3. Increases the probabilty of living if I get shot by a sniper.

4. Provides cushion to my future sexual partner.

5. I can wear the clothes my mom bought for me a few years back, when she said, "These will fit in a few years."

6. The fatter I am, the more soap you could potentially make out of me. Not that I would let you make soap out of my body fat, but its comforting to know that if I were to choose to make soap out of my fat, I could make a decent amount.

7. Why gain weight??? So I can lose it.

8. So my little brother can sit in the shade that I create when I block the sunlight from hitting the Earth.

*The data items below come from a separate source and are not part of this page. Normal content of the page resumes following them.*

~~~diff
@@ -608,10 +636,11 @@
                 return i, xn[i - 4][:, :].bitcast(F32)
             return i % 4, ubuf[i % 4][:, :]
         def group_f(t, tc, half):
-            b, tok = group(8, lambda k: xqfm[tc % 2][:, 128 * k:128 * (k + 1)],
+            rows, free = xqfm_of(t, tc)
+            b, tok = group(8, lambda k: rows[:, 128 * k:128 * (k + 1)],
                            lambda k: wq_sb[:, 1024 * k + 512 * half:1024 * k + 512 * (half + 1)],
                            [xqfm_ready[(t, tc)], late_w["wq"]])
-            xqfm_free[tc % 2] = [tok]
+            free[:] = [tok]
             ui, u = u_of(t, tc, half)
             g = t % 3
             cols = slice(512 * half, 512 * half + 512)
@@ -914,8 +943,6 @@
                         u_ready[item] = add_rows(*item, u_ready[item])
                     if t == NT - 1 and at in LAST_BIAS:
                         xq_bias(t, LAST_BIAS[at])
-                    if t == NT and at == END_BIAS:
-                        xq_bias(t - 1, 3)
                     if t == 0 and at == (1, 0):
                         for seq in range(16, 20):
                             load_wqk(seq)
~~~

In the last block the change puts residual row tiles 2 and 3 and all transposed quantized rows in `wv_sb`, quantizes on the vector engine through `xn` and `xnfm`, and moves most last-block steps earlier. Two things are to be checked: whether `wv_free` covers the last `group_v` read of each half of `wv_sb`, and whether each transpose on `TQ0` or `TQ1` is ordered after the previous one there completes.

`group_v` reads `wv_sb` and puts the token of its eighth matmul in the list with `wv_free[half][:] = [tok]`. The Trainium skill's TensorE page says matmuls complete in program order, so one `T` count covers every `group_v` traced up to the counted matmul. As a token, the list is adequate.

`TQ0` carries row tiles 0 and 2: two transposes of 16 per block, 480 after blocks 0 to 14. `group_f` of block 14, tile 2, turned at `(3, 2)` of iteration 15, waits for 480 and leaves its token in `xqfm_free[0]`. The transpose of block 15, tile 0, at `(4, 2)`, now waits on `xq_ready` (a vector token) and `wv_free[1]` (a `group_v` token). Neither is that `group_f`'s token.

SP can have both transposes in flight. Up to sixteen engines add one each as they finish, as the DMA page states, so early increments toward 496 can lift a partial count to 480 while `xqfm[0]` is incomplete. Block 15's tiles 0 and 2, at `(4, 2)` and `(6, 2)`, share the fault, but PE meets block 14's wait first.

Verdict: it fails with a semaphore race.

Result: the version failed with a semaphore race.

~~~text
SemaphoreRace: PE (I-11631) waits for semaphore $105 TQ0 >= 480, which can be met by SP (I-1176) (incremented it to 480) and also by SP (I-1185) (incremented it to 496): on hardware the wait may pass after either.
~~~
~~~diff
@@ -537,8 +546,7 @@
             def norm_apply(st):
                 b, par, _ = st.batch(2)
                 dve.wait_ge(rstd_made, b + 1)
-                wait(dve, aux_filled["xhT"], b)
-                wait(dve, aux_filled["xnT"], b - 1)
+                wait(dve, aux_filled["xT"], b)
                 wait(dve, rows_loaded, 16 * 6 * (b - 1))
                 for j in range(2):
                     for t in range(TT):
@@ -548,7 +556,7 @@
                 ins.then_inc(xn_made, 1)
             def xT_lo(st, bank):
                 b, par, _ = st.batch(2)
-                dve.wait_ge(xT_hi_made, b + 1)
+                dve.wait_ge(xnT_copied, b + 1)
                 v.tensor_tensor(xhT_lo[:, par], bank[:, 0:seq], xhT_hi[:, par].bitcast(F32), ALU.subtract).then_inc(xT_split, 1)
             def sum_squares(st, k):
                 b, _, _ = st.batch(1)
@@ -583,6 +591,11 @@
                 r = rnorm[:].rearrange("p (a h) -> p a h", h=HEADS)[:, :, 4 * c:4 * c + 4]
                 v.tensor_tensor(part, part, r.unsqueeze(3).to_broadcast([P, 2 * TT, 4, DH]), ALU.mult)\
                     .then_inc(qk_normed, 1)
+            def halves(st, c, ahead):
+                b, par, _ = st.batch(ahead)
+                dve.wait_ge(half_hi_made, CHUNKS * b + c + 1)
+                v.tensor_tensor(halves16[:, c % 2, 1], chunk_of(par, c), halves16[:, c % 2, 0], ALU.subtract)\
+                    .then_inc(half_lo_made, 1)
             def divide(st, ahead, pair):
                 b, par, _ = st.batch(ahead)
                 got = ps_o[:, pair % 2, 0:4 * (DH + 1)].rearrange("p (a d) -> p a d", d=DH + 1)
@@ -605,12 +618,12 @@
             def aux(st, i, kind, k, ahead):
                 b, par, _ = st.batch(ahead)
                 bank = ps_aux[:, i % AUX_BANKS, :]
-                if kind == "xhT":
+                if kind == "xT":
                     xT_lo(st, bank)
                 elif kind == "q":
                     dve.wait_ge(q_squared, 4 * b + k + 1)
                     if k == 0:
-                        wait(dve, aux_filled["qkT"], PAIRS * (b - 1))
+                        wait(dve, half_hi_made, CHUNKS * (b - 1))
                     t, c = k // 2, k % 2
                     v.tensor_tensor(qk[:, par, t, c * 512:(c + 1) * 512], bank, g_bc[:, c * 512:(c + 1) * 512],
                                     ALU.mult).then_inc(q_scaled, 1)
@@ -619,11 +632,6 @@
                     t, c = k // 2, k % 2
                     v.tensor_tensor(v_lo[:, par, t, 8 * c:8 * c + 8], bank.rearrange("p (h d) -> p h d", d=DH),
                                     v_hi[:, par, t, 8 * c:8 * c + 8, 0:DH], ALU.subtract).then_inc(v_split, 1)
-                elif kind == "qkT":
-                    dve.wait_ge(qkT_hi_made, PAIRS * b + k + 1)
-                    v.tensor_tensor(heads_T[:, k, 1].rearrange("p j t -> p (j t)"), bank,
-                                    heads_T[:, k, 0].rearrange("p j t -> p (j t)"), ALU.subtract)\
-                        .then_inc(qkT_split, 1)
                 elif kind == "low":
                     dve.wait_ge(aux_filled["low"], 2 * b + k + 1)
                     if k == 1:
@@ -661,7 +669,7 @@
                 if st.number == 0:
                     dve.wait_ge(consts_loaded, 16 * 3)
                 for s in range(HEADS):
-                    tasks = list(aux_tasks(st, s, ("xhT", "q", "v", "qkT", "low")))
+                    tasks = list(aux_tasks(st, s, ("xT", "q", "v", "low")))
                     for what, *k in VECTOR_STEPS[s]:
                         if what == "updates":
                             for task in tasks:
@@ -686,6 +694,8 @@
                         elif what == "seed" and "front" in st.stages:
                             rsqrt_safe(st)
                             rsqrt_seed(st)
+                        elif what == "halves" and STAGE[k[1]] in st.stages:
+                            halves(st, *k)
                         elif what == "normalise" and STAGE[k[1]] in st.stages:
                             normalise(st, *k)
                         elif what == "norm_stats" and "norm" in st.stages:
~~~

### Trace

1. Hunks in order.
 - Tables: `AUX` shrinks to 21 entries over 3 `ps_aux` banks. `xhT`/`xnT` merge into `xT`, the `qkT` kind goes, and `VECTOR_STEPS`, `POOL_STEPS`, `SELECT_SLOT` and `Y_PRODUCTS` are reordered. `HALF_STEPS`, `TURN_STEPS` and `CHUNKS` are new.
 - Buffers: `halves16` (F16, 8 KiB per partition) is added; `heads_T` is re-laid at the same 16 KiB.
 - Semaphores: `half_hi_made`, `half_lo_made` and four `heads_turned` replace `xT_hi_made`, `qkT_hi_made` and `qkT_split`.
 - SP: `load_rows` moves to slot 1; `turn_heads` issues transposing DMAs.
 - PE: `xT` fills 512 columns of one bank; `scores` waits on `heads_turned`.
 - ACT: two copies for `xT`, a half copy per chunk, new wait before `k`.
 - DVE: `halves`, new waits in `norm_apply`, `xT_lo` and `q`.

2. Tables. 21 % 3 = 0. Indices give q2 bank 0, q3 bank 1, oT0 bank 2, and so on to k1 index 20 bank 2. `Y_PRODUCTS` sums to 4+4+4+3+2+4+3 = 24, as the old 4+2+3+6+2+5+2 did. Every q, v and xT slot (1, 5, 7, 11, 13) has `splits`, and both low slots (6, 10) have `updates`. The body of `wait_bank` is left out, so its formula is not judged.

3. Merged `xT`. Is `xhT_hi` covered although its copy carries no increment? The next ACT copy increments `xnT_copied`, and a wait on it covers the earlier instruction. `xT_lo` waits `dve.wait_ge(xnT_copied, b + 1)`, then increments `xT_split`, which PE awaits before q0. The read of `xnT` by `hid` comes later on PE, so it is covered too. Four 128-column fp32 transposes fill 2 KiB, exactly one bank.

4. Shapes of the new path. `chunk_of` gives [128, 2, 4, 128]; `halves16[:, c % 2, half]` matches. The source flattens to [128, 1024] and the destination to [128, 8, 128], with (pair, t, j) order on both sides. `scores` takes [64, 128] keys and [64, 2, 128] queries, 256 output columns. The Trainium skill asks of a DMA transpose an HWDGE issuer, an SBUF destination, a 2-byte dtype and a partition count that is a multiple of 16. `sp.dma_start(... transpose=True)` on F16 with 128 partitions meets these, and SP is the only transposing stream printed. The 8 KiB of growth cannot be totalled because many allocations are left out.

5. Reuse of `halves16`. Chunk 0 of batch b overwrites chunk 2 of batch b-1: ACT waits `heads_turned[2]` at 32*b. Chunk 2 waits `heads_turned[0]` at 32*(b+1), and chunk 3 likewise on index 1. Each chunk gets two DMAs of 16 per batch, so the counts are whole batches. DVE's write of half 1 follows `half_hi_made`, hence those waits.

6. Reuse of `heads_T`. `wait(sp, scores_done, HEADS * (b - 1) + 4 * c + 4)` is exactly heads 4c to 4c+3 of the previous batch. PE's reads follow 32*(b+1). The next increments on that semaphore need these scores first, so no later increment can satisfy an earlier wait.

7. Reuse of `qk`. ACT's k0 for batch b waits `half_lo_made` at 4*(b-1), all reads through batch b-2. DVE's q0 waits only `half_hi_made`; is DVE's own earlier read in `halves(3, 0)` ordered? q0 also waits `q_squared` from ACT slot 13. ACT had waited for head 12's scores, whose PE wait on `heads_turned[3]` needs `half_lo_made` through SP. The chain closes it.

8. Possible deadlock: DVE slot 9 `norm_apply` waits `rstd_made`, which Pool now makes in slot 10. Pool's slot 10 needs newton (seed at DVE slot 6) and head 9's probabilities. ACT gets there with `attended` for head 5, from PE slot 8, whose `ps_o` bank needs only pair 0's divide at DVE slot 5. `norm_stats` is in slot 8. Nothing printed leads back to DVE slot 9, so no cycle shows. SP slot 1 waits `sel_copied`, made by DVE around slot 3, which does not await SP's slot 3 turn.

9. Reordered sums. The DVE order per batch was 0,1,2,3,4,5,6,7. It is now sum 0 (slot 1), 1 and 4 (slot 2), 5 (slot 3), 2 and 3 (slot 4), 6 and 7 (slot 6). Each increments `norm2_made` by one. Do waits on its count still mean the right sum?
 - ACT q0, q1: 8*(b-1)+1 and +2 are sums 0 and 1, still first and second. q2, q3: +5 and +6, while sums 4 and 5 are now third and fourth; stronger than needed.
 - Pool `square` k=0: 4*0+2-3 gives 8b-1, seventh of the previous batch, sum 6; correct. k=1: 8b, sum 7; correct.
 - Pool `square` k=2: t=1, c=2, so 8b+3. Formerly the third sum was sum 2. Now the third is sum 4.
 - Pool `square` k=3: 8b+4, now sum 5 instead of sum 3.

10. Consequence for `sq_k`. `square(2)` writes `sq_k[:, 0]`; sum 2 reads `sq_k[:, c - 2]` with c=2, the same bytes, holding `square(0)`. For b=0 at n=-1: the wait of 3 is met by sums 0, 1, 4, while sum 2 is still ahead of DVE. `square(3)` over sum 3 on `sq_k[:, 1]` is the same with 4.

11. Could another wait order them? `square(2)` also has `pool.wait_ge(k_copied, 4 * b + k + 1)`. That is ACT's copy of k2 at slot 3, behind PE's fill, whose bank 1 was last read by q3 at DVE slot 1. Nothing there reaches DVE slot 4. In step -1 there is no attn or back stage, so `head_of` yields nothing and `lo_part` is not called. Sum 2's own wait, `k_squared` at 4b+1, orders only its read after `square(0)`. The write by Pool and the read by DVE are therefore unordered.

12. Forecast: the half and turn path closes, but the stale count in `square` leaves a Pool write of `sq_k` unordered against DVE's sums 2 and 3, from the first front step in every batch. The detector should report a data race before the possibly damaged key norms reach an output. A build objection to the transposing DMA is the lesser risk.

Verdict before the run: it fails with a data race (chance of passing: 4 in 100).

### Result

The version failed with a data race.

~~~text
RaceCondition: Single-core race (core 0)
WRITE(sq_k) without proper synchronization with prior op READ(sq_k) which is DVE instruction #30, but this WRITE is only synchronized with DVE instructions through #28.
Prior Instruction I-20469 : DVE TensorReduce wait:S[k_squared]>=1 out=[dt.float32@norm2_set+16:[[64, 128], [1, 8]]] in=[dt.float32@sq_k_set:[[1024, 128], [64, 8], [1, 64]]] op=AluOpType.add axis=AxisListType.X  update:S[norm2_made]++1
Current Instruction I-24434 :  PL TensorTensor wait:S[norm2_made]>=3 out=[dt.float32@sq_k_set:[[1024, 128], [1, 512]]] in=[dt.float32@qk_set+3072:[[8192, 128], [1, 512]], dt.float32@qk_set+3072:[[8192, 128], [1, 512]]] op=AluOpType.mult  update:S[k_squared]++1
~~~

9. Fatter people tend to be more jolly.

10. I would be pursued by many ugly people. And ugly people take up the majority of the United States, thus increasing my chances of getting laid thricefold.

Friday, July 14, 2006

The River

Warning: If you know someone that goes to Frank Defino Central School, tell them to never go on or around the jungle gym. I know of a filthy Indian that pees on and around the Jungle Gym, specifically, inside the crawling tube. It dries up into a thick-ish consistency. I know that detail not because I've felt the pee myself, but because it’s what my bathroom floor looks like when I take a piss without my glasses. I'm blind without my glasses. I mean, I hear my piss stream hit the toilet water, so I assume I'm ya know, I assume that I'm game, etcetera. But little do I know, my piss was shooting out in two individual piss streams. It split like a river; one side poured its contents into the bowl, the remaining branch... onto the floor.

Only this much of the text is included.